Loans to make payroll: Dr. William Pentz, 47, a cardiologist with a Philadelphia private practice, and his partners had to tap into their personal assets to make payroll for employees last year. "And we still barely made payroll last paycheck," he said. "Many of us are also skimping on our own pay."

Pentz said recent steep 35% to 40% cuts in Medicare reimbursements for key cardiovascular services, such as stress tests and echocardiograms, have taken a substantial toll on revenue. "Our total revenue was down about 9% last year compared to 2010," he said.

"These cuts have destabilized private cardiology practices," he said. "A third of our patients are on Medicare. So these Medicare cuts are by far the biggest factor. Private insurers follow Medicare rates. So those reimbursements are going down as well."

Pentz is thinking about an out. "If this continues, I might seriously consider leaving medicine," he said. "I can't keep working this way."

Also on his mind, the impending 27.4% Medicare pay cut for doctors. "If that goes through, it will put us under," he said.

Federal law requires that Medicare reimbursement rates be adjusted annually based on a formula tied to the health of the economy. That law says rates should be cut every year to keep Medicare financially sound.

Although Congress has blocked those cuts from happening 13 times over the past decade, most recently on Dec. 23 with a two-month temporary "patch," this dilemma continues to haunt doctors every year.

Beau Donegan, senior executive with a hospital cancer center in Newport Beach, Calif., is well aware of physicians' financial woes.

"Many are too proud to admit that they are on the verge of bankruptcy," she said. "These physicians see no way out of the downward spiral of reimbursement, escalating costs of treating patients and insurance companies deciding when and how much they will pay them."

Donegan knows an oncologist "with a stellar reputation in the community" who hasn't taken a salary from his private practice in over a year. He owes drug companies $1.6 million, which he wasn't reimbursed for.

Dr. Neil Barth is that oncologist. He has been in the top 10% of oncologists in his region, according to U.S. News Top Doctors' ranking. Still, he is contemplating personal bankruptcy.

That move could shutter his 31-year-old clinical practice and force 6,000 cancer patients to look for a new doctor.

Changes in drug reimbursements have hurt him badly. Until the mid-2000's, drugs sales were big profit generators for oncologists.

In oncology, doctors were allowed to profit from drug sales. So doctors would buy expensive cancer drugs at bulk prices from drugmakers and then sell them at much higher prices to their patients.

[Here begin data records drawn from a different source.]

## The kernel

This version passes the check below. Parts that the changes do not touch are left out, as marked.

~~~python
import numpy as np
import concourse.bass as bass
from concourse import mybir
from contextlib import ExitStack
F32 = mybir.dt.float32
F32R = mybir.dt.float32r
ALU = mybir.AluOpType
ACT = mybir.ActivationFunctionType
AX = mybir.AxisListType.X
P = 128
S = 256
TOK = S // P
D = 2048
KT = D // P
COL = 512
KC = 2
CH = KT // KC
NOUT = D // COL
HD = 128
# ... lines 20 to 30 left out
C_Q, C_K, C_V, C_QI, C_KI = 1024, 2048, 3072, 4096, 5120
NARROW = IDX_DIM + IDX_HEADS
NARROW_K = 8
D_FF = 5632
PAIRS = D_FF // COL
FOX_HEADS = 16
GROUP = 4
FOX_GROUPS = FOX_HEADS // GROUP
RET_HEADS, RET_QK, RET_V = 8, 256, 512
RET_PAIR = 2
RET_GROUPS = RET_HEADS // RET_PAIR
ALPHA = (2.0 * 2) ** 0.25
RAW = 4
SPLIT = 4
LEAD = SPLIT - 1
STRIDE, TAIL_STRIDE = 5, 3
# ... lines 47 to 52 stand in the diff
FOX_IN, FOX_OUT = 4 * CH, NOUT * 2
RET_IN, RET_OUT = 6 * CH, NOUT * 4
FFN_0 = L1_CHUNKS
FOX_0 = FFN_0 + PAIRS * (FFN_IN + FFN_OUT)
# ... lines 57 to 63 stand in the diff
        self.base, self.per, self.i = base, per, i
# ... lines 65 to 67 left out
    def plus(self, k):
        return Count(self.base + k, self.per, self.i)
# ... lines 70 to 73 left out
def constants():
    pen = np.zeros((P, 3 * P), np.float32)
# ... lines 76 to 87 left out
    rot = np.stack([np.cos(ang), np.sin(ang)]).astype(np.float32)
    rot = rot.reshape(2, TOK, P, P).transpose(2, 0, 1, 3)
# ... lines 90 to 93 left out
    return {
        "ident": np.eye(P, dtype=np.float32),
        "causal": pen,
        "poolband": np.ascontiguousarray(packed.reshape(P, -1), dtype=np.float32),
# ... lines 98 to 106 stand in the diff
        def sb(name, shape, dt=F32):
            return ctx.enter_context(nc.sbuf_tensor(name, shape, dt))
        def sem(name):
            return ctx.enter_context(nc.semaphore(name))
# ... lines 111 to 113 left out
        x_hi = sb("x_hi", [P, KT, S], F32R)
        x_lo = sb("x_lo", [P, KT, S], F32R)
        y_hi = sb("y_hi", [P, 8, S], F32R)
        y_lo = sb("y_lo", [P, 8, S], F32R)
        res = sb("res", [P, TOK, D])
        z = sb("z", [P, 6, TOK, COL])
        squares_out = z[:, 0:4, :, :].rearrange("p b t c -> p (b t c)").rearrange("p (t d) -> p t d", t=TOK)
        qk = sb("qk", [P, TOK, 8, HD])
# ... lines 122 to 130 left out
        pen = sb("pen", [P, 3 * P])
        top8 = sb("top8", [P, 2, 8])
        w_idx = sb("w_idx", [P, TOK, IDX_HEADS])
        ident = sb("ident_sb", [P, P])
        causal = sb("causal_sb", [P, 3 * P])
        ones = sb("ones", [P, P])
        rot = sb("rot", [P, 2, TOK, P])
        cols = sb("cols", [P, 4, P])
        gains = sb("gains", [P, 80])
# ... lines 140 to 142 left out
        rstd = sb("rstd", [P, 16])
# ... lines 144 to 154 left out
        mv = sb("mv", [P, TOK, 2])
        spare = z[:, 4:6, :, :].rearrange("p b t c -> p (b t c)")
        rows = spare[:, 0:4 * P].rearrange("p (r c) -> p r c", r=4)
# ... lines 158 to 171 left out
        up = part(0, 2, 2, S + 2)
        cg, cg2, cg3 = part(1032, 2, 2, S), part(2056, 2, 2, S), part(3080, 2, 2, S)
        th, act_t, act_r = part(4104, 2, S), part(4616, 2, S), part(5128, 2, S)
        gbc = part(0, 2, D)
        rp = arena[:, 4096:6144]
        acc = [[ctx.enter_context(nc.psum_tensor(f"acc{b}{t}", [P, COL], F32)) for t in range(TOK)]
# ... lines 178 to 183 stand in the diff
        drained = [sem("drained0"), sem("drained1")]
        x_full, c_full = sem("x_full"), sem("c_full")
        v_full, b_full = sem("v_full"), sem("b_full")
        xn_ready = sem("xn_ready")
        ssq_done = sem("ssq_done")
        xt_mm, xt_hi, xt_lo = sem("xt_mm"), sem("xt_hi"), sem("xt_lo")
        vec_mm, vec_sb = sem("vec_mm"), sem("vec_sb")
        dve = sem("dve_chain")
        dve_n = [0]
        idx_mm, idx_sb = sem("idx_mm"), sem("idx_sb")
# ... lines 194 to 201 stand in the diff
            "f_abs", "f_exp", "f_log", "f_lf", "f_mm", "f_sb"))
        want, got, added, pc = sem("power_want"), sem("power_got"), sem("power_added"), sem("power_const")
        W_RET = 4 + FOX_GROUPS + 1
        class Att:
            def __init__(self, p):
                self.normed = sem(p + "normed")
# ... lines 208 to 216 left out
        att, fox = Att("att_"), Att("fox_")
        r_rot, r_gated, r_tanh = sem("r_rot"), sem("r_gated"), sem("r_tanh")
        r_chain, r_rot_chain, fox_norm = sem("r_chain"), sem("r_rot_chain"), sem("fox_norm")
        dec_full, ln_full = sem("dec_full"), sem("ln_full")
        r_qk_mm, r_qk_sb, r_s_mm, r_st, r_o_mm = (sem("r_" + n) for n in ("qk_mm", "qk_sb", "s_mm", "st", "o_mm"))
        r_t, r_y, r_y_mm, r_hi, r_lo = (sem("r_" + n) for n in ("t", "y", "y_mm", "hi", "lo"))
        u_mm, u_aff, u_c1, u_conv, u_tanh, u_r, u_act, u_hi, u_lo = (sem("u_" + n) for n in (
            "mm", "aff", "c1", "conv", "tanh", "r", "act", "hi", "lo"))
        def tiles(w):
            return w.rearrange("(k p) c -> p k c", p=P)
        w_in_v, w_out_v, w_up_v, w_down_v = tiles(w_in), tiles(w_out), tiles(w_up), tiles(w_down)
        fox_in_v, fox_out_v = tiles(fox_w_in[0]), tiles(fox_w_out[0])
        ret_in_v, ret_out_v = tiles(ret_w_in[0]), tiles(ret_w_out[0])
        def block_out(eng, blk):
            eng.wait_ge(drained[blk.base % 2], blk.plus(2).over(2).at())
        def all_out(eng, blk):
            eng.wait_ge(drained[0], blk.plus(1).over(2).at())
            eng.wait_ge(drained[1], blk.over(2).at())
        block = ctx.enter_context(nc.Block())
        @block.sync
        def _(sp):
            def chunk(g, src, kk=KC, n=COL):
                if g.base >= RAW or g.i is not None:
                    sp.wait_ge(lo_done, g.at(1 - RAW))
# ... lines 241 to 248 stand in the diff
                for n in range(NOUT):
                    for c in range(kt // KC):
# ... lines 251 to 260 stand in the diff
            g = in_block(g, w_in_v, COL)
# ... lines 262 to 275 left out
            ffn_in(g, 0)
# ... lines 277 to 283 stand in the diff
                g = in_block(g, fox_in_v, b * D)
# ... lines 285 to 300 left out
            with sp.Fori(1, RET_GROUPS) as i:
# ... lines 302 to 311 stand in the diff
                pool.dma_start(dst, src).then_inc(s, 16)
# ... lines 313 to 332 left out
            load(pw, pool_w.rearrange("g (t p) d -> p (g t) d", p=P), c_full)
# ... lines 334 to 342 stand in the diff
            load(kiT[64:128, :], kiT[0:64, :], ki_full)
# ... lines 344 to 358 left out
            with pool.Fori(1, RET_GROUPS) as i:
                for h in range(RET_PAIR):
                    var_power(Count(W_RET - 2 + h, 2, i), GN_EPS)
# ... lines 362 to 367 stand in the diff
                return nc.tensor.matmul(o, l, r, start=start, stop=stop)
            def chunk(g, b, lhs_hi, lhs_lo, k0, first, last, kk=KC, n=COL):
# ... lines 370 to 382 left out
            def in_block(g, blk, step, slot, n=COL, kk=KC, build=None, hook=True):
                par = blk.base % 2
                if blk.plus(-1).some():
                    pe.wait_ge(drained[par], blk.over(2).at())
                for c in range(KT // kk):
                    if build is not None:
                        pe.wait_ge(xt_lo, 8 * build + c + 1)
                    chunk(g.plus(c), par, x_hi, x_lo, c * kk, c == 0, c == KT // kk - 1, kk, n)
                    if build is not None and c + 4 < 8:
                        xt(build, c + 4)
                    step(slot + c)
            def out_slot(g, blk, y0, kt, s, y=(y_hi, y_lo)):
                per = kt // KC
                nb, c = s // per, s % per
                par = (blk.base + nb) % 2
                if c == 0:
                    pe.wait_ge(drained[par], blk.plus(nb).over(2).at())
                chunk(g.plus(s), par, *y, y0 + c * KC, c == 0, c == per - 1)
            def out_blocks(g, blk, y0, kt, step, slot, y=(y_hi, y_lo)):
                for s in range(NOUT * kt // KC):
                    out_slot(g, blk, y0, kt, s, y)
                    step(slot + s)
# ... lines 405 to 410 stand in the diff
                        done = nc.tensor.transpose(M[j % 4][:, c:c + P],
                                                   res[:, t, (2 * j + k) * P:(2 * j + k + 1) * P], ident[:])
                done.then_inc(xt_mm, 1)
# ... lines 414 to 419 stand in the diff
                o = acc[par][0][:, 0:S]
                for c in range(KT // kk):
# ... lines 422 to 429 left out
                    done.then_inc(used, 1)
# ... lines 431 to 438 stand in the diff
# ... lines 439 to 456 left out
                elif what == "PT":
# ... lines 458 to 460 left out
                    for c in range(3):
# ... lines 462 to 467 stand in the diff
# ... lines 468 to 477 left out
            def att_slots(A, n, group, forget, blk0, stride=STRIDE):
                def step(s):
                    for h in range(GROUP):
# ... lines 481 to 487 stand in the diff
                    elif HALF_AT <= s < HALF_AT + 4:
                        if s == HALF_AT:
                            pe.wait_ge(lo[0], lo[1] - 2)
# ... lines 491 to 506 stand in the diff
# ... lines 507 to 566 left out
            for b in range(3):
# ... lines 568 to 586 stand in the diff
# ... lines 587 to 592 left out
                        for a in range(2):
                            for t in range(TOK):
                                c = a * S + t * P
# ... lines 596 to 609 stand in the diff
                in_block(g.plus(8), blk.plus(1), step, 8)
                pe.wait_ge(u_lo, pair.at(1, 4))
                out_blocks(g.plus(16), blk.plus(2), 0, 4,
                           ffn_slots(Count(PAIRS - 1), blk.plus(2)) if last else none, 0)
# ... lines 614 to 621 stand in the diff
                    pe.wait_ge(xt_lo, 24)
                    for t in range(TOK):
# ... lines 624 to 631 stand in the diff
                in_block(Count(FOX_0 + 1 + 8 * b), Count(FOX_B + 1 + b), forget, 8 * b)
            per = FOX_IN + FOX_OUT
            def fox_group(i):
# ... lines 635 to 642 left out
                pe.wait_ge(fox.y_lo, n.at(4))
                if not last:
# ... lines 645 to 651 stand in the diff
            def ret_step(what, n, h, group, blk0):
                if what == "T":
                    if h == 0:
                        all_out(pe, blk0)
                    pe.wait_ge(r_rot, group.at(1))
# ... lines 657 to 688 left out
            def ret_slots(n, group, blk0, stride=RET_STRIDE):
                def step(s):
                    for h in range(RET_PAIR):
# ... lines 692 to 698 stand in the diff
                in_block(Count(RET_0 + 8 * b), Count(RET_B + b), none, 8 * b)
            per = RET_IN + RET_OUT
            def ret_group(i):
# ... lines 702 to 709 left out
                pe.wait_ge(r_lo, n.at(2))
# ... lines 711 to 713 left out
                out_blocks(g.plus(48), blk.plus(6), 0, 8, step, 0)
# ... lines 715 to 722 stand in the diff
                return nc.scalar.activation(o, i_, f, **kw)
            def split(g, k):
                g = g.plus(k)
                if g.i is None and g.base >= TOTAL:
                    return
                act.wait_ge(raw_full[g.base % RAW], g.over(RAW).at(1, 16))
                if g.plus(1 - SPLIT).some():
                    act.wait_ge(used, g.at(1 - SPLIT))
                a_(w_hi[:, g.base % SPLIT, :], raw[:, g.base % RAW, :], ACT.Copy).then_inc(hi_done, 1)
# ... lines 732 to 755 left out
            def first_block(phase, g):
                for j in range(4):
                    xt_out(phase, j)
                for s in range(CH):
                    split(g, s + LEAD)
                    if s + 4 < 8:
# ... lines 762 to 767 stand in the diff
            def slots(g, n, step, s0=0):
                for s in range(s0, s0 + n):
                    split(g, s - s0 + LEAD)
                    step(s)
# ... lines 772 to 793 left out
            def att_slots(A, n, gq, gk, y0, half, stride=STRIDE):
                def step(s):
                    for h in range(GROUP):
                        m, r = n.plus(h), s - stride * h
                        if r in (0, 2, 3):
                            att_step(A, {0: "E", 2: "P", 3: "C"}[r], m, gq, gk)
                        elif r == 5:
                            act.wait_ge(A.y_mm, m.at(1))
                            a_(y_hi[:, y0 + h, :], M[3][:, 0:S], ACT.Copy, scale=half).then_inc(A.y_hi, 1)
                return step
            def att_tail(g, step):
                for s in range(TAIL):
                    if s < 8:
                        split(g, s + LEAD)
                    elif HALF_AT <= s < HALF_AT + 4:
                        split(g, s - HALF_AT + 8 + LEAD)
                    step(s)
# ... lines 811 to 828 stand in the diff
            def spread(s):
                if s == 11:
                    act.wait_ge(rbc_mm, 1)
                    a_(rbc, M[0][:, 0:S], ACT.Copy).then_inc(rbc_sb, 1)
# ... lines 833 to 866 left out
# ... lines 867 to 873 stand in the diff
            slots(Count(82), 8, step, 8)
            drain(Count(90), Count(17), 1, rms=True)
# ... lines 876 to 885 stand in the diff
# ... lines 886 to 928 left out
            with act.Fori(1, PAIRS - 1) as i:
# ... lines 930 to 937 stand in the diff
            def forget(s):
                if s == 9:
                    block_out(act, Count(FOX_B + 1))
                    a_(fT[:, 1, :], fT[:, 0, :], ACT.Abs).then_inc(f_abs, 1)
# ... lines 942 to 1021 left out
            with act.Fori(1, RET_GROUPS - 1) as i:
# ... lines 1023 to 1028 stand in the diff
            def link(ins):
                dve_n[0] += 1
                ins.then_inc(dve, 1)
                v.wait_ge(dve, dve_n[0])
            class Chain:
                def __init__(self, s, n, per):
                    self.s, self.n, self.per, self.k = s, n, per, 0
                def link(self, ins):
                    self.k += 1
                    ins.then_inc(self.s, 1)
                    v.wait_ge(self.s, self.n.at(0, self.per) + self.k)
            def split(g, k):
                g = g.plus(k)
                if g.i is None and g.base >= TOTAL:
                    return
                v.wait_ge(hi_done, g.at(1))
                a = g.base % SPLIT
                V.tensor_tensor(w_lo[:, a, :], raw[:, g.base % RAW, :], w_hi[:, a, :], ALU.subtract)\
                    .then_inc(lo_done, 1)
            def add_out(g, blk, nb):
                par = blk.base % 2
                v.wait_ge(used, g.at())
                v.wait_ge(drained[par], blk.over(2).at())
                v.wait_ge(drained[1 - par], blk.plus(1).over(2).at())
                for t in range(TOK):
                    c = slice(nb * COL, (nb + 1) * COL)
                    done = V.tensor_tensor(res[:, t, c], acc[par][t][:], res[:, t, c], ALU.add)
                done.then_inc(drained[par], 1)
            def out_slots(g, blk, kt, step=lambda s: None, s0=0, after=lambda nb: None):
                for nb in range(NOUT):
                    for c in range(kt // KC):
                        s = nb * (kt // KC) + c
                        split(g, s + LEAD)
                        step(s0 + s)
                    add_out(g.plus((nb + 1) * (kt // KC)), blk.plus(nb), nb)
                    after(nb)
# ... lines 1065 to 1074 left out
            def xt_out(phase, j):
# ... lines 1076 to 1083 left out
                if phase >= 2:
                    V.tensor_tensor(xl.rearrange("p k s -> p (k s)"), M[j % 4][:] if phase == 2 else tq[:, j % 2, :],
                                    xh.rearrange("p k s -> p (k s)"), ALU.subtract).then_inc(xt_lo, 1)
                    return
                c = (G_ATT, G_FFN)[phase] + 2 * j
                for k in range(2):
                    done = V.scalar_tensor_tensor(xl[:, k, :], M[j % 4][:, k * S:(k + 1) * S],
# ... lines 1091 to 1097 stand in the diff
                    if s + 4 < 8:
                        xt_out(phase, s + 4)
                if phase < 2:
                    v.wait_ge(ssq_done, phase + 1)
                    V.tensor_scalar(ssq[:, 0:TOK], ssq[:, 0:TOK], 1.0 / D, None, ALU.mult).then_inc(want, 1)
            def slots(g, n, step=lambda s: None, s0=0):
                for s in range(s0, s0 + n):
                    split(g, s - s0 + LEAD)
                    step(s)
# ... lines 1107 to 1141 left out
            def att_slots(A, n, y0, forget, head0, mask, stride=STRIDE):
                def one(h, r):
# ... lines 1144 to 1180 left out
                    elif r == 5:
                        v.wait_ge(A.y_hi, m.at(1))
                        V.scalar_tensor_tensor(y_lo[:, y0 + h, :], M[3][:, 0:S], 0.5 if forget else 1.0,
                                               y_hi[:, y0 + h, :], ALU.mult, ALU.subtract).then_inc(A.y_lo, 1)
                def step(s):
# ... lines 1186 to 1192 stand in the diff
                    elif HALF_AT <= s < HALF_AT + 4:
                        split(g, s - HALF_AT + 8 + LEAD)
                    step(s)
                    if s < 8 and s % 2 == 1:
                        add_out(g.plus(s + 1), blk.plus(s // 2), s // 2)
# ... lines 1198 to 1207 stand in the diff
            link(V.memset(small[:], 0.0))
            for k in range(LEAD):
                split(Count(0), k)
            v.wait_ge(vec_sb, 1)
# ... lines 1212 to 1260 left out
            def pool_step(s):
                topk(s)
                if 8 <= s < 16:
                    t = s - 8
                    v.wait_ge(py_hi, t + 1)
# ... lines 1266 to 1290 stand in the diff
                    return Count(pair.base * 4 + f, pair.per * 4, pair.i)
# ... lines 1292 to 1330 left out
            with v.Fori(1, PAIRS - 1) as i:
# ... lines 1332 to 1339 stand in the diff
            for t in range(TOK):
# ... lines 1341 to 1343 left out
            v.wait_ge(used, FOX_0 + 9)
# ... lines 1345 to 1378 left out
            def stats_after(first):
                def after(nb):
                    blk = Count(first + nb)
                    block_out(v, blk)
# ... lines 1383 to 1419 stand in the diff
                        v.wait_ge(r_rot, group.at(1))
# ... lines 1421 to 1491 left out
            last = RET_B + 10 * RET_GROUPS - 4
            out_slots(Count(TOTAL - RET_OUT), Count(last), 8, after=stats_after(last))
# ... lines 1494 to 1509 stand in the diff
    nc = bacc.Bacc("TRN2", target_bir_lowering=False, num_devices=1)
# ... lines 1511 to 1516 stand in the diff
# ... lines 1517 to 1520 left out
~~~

"I grew up in that system. I was spending $1.5 million a month on buying treatment drugs," he said. In 2005, Medicare revised the reimbursement guidelines for cancer drugs, which effectively made reimbursements for many expensive cancer drugs fall to less than the actual cost of the drugs.

0:00 / 3:02 Hospital battles infections with robots

"Our reimbursements plummeted," Barth said.

Still, Barth continued to push ahead with innovative research, treating patients with cutting-edge expensive therapies, accepting patients who were underinsured only to realize later that insurers would not pay him back for much of his care.

"I was $3.2 million in debt by mid 2010," said Barth. "It was a sickening feeling. I could no longer care for patients with catastrophic illnesses without scrutinizing every penny first."

He's since halved his debt and taken on a second job as a consultant to hospitals. But he's still struggling and considering closing his practice in the next six months.

"The economics of providing health care in this country need to change. It's too expensive for doctors," he said. "I love medicine. I will find a way to refinance my debt and not lose my home or my practice."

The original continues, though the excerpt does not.